Caos, fame e disperazione: la striscia di Gaza italiana | Il governo non fa niente per sistemare le cose
Meloni - corrierecomo
Caos, fame e disperazione: la striscia di Gaza italiana. Ecco come viene clamorosamente definita da chi ne vive i disagi. Quali disagi? E come mai nessuno interviene? La polemica divampa, e non da oggi.
Forse esagerando, certo: ma è così che qualcuno definisca la situazione che sta vivendo. Se non altro per rendere l’idea di quello che accade.
E insiste: “il governo non fa niente per sistemare le cose”. Ma quali cose? Il problema è di natura economica, sociale, e anche psicologica.
Le difficoltà sociali che sempre più spesso si vivono nel nostro Paese lasciano davvero senza parole. In un’Italia che si definisce moderna e sviluppata, c’è ancora una parte di popolazione che fatica.
Ogni giorno una lotta per provare ad arrivare a fine mese, a pagare le bollette, o semplicemente a mettere un piatto caldo in tavola.
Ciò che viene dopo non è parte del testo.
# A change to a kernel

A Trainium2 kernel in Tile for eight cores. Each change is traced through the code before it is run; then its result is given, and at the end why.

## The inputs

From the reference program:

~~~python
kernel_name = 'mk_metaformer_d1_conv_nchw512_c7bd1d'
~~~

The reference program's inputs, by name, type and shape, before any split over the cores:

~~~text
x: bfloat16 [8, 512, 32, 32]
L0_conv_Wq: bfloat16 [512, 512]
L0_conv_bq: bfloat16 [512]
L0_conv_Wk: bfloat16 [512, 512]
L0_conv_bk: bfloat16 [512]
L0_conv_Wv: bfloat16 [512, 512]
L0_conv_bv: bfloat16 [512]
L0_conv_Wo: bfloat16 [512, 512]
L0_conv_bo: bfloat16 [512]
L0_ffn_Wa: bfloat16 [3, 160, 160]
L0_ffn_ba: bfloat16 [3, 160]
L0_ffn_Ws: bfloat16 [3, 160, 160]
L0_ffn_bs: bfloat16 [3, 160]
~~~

Mangiare, addirittura, diventa quasi un lusso.
Come Gaza: la sofferenza e la frustrazione di questi italiani
La crisi economica che molti italiani affrontano non è più solo una questione di numeri o di statistiche, ma una realtà concreta, fatta di rinunce, precarietà e paura del futuro. Non si parla soltanto di disoccupazione o stipendi bassi: a pesare sono anche l’aumento del costo della vita, l’inflazione, le difficoltà abitative e la scarsità dei servizi sociali.
Tutto questo contribuisce a creare un senso di fragilità diffusa, una sensazione di abbandono che colpisce soprattutto le fasce più deboli — anziani, famiglie numerose, giovani precari e persone con disabilità. In alcune aree del Paese, la povertà è tornata a livelli che ricordano epoche che si credevano superate. La situazione, in certi casi, appare drammaticamente simile a quella che si osserva in contesti meno sviluppati del mondo. Da qui il riferimento a Gaza.

Paragonata a Gaza: il disagio di questi cittadini divampa
Certo, le forme di miseria sono diverse, ma il dolore umano è lo stesso: chi non ha più una casa, chi è costretto a rivolgersi alle mense dei poveri, chi vive di lavoretti saltuari o dipende dagli aiuti delle associazioni di volontariato.
Già, appunto, le mense. Non saranno nella stessa condizione dei rifugiati politici, degli esuli, certo, e di coloro i quali scappano dalla guerra. Ma si fanno un’ora è mezz’ora di fila per entrare in mensa: questo il grido di lamentela che a Bari prende il via, montando sulla rabbia dilagante degli studenti. Quali studenti? Il problema, a Bari, pare che si ripeta da anni: gli studenti universitari che utilizzano la mensa Cum di via Amendola a Bari sarebbero costretti ogni giorno a fare lunghe code. A pranzo e a cena. Con la beffa extra: gli orari del servizio, gestito dall’Adisu, non sembrano essere compatibili con quelli delle lezioni. “Sembra Gaza”, qualcuno arriva a dire, forzando un po’ la mano e il tiro delle dichiarazioni per dare l’idea di un senso di frustrazione dilagante.